(RECORDS begins)

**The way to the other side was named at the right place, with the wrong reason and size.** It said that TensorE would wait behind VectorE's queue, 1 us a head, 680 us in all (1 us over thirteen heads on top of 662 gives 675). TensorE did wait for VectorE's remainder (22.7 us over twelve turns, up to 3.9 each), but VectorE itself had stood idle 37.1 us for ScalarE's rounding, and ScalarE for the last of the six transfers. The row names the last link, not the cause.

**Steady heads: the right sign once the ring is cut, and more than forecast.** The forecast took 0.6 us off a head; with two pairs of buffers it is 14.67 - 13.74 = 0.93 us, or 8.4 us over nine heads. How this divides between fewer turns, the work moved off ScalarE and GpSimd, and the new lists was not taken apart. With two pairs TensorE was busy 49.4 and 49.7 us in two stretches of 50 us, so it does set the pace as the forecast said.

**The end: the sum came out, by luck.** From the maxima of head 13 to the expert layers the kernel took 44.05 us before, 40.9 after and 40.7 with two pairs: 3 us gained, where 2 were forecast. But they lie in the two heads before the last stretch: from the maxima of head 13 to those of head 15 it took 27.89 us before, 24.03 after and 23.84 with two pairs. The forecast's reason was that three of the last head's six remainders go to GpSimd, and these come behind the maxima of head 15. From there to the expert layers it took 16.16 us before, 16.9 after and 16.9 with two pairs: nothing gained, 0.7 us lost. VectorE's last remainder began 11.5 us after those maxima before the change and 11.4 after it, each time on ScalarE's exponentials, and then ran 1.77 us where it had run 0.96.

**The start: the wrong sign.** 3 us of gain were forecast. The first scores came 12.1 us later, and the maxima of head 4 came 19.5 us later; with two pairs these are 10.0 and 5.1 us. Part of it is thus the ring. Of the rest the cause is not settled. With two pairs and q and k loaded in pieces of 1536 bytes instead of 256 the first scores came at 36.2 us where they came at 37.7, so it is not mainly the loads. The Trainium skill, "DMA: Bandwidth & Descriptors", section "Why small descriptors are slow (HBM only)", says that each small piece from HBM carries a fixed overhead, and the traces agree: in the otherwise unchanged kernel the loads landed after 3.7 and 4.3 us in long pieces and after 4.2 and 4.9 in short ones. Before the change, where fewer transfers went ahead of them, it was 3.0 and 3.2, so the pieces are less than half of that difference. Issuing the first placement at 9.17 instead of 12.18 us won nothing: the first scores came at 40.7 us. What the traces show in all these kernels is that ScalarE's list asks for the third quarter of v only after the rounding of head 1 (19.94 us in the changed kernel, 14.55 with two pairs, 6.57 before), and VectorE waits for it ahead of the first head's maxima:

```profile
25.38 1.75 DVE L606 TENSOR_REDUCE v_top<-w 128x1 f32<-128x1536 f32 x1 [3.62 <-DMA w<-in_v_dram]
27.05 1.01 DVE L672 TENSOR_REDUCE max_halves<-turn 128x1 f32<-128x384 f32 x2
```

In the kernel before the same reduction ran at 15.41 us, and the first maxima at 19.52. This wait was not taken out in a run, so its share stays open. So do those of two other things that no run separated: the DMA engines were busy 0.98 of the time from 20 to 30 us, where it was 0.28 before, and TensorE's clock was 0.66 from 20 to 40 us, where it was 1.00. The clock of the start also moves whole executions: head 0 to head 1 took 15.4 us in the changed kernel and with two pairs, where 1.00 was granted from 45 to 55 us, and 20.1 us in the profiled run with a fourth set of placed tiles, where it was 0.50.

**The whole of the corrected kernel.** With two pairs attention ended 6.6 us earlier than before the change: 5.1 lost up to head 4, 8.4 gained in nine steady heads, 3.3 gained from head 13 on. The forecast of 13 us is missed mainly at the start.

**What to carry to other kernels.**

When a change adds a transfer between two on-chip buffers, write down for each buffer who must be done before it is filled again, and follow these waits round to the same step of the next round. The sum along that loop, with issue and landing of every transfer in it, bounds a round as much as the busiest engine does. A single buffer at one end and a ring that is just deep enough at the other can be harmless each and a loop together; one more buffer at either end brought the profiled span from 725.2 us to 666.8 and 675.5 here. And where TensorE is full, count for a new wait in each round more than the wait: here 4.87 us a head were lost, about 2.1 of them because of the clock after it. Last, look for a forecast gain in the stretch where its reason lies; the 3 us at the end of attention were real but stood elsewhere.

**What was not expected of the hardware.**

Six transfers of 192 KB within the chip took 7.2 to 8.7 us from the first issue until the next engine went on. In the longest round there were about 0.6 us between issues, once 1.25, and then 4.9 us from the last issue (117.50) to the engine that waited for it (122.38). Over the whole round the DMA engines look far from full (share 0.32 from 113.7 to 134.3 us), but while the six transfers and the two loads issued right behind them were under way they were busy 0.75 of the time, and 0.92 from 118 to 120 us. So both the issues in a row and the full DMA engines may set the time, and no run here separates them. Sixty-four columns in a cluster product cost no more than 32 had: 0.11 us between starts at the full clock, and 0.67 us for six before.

(RECORDS ends)

_WORK INSTRUCTION_.
Wherever the string "nine" appears in the entries above, return the line it appears on.

_REPLY TO THE TASK_.
**Steady heads: the right sign once the ring is cut, and more than forecast.** The forecast took 0.6 us off a head; with two pairs of buffers it is 14.67 - 13.74 = 0.93 us, or 8.4 us over nine heads. How this divides between fewer turns, the work moved off ScalarE and GpSimd, and the new lists was not taken apart. With two pairs TensorE was busy 49.4 and 49.7 us in two stretches of 50 us, so it does set the pace as the forecast said.
**The whole of the corrected kernel.** With two pairs attention ended 6.6 us earlier than before the change: 5.1 lost up to head 4, 8.4 gained in nine steady heads, 3.3 gained from head 13 on. The forecast of 13 us is missed mainly at the start.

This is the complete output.